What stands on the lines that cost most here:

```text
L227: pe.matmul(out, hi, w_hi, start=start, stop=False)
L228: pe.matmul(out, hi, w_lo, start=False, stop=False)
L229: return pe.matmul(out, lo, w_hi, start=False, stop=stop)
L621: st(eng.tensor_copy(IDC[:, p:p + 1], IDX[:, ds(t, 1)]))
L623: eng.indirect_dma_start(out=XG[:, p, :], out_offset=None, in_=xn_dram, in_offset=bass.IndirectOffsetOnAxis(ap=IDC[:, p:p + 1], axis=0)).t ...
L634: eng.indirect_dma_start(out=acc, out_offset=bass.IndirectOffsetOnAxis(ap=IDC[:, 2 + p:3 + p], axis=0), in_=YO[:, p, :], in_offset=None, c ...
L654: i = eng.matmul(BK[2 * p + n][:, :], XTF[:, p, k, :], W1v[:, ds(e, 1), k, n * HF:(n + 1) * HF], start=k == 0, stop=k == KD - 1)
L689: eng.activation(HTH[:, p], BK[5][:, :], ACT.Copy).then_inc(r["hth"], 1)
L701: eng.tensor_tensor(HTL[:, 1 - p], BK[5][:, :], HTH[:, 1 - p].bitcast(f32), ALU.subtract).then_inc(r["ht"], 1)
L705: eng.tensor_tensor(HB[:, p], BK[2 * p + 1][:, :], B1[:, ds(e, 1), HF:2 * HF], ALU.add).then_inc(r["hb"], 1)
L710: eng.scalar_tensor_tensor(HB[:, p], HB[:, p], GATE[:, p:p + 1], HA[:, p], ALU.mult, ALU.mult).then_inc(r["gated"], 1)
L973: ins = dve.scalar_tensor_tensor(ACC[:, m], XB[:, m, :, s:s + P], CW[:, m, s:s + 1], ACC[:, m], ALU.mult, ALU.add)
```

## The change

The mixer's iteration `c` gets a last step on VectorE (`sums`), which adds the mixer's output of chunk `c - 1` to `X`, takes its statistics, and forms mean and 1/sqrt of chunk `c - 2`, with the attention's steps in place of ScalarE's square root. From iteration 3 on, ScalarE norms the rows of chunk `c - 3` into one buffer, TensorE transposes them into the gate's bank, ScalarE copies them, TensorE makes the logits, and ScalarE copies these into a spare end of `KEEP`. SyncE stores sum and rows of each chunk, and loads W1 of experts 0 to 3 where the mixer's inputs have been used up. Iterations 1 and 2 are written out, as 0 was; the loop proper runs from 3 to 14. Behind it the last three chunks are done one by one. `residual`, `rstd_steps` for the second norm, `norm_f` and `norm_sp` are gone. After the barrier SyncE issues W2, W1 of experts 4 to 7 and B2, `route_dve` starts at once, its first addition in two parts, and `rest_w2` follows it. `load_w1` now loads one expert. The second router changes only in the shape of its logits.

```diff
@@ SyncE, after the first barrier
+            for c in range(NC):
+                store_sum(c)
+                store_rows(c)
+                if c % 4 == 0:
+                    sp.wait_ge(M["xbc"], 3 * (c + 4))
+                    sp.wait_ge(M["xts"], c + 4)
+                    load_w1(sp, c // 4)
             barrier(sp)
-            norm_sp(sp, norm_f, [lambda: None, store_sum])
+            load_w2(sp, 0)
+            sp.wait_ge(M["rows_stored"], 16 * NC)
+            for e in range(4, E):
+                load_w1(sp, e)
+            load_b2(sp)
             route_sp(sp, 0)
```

• Work instruction: Please reproduce each record precisely as written.

• Answer to this exercise:
What stands on the lines that cost most here:

```text
L227: pe.matmul(out, hi, w_hi, start=start, stop=False)
L228: pe.matmul(out, hi, w_lo, start=False, stop=False)
L229: return pe.matmul(out, lo, w_hi, start=False, stop=stop)
L621: st(eng.tensor_copy(IDC[:, p:p + 1], IDX[:, ds(t, 1)]))
L623: eng.indirect_dma_start(out=XG[:, p, :], out_offset=None, in_=xn_dram, in_offset=bass.IndirectOffsetOnAxis(ap=IDC[:, p:p + 1], axis=0)).t ...
L634: eng.indirect_dma_start(out=acc, out_offset=bass.IndirectOffsetOnAxis(ap=IDC[:, 2 + p:3 + p], axis=0), in_=YO[:, p, :], in_offset=None, c ...
L654: i = eng.matmul(BK[2 * p + n][:, :], XTF[:, p, k, :], W1v[:, ds(e, 1), k, n * HF:(n + 1) * HF], start=k == 0, stop=k == KD - 1)
L689: eng.activation(HTH[:, p], BK[5][:, :], ACT.Copy).then_inc(r["hth"], 1)
L701: eng.tensor_tensor(HTL[:, 1 - p], BK[5][:, :], HTH[:, 1 - p].bitcast(f32), ALU.subtract).then_inc(r["ht"], 1)
L705: eng.tensor_tensor(HB[:, p], BK[2 * p + 1][:, :], B1[:, ds(e, 1), HF:2 * HF], ALU.add).then_inc(r["hb"], 1)
L710: eng.scalar_tensor_tensor(HB[:, p], HB[:, p], GATE[:, p:p + 1], HA[:, p], ALU.mult, ALU.mult).then_inc(r["gated"], 1)
L973: ins = dve.scalar_tensor_tensor(ACC[:, m], XB[:, m, :, s:s + P], CW[:, m, s:s + 1], ACC[:, m], ALU.mult, ALU.add)
```

## The change

The mixer's iteration `c` gets a last step on VectorE (`sums`), which adds the mixer's output of chunk `c - 1` to `X`, takes its statistics, and forms mean and 1/sqrt of chunk `c - 2`, with the attention's steps in place of ScalarE's square root. From iteration 3 on, ScalarE norms the rows of chunk `c - 3` into one buffer, TensorE transposes them into the gate's bank, ScalarE copies them, TensorE makes the logits, and ScalarE copies these into a spare end of `KEEP`. SyncE stores sum and rows of each chunk, and loads W1 of experts 0 to 3 where the mixer's inputs have been used up. Iterations 1 and 2 are written out, as 0 was; the loop proper runs from 3 to 14. Behind it the last three chunks are done one by one. `residual`, `rstd_steps` for the second norm, `norm_f` and `norm_sp` are gone. After the barrier SyncE issues W2, W1 of experts 4 to 7 and B2, `route_dve` starts at once, its first addition in two parts, and `rest_w2` follows it. `load_w1` now loads one expert. The second router changes only in the shape of its logits.

```diff
@@ SyncE, after the first barrier
+            for c in range(NC):
+                store_sum(c)
+                store_rows(c)
+                if c % 4 == 0:
+                    sp.wait_ge(M["xbc"], 3 * (c + 4))
+                    sp.wait_ge(M["xts"], c + 4)
+                    load_w1(sp, c // 4)
             barrier(sp)
-            norm_sp(sp, norm_f, [lambda: None, store_sum])
+            load_w2(sp, 0)
+            sp.wait_ge(M["rows_stored"], 16 * NC)
+            for e in range(4, E):
+                load_w1(sp, e)
+            load_b2(sp)
             route_sp(sp, 0)
```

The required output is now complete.